Итак, Франтишек Хофман учил меня ловить мяч пальцами, бросаться за низовыми мячами по кратчайшей траектории, выбивать мяч в поле. Вот чего я не умел еще с первых шагов. Выбивал недалеко и неточно. Старался бить изо всех сил, но мяч не долетал даже до средней линии. Мне незнакомо то ощущение блаженства, какое испытывает вратарь, провожая взглядом мяч, выбитый им почти к границам штрафной соперника. Мяч, который вводил в игру я, приземлялся до обидного близко. Не приносили заметных успехов ни специальные упражнения, ни тренировки.
Мне говорили тем временем (а позднее я и сам в этом убедился), что выбивание мяча — важный элемент игры голкипера. Разумеется, не только потому, что долгий полет мяча радует глаз и импонирует болельщикам. Далеко выбитый мяч способен осложнить обстановку на подступах к штрафной площади противника. Мяч может отскочить куда угодно (знаю по собственному опыту). Защита соперника нередко ошибается, упускает мяч, чему, кстати, способствует и ветер. И если партнеры атакующего начеку, они тут как тут. Казалось бы, нет особой опасности, но пара таких ситуаций может порядком расшатать оборону противника.
Свое слабое место — посредственное выбивание — я старался компенсировать тем, что мне удавалось по-настоящему: броском рукой на большую глубину. Мяч, брошенный мною, летит так же далеко, как и пробитый. К тому же брошенный мяч летит куда точнее, чем выбитый.

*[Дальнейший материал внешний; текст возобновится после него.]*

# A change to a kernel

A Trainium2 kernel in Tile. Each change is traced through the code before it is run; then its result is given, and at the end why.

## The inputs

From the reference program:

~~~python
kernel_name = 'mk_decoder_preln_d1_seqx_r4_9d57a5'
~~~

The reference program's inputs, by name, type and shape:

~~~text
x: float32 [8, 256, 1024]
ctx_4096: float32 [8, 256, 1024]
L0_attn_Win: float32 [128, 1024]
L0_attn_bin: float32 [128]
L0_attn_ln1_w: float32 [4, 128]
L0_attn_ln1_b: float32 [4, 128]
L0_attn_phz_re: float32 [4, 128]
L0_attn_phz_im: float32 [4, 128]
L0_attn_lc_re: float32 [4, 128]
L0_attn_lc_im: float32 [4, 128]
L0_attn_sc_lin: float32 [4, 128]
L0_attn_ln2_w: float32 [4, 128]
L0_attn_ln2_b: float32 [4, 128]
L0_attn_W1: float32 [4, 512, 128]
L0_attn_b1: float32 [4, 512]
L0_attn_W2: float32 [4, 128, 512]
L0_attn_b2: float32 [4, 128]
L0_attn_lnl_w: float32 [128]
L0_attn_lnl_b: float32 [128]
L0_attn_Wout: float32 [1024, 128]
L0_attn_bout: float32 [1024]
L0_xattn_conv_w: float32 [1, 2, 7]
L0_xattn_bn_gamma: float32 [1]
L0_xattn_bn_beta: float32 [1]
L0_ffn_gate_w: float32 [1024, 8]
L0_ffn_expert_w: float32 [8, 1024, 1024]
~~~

Итак, я предпочитал направлять мяч в поле рукой. Сначала выслушивал за это упреки, но со временем ко мне притерпелись. От этой привычки я не отказался и в основном составе, и когда выступал в дивизионе, во второй и первой лигах. Спустя два года после первенства мира в Чили покинул сборную Вильям Шройф. И вот тренер Марко, выбирая преемника, решил попробовать меня еще и потому, что, в отличие от других голкиперов, я умел далеко и точно выбрасывать мяч. Марко ставил мне это в заслугу. В таком способе ввода мяча в игру он видел преимущество и потому включал его в тактический план.
Перед матчем с чемпионами мира на «Уэмбли» в 1966 году он дал полевым игрокам такую установку: мяч у Виктора — не стойте. Открывайтесь, все время ищите свободное место, ближе к боковой, подальше от соперника. Это — отправной момент к голевой атаке.
К сожалению, как мы хотели, не вышло.
Команда юношей подобралась неплохой. В тот сезон мы, ветряковцы, выиграли областной чемпионат и отборочные встречи за выход в первую юношескую лигу. Но не каждый день приходил праздник на нашу улицу. Я не был семи пядей во лбу — доводилось и мне вынимать из сетки по четыре, а то и по пять мячей, что, конечно, огорчало, хотя иногда меня пытались успокоить, утверждая, что я к голам непричастен. Три — еще куда ни шло. Но такой «баланс» не способствовал бодрому настрою. За всю мою карьеру вратаря больше всего врезались в память матчи, в которых я пропустил пять или больше голов. Их было всего три. Первый — в Нитре в 1963 году (тогда я выступал за Брно), второй — в Братиславе со «Слованом» в 1969 году, и третий в 1974 году с голландской командой «Твенте» (Энсхеде) на европейский кубок.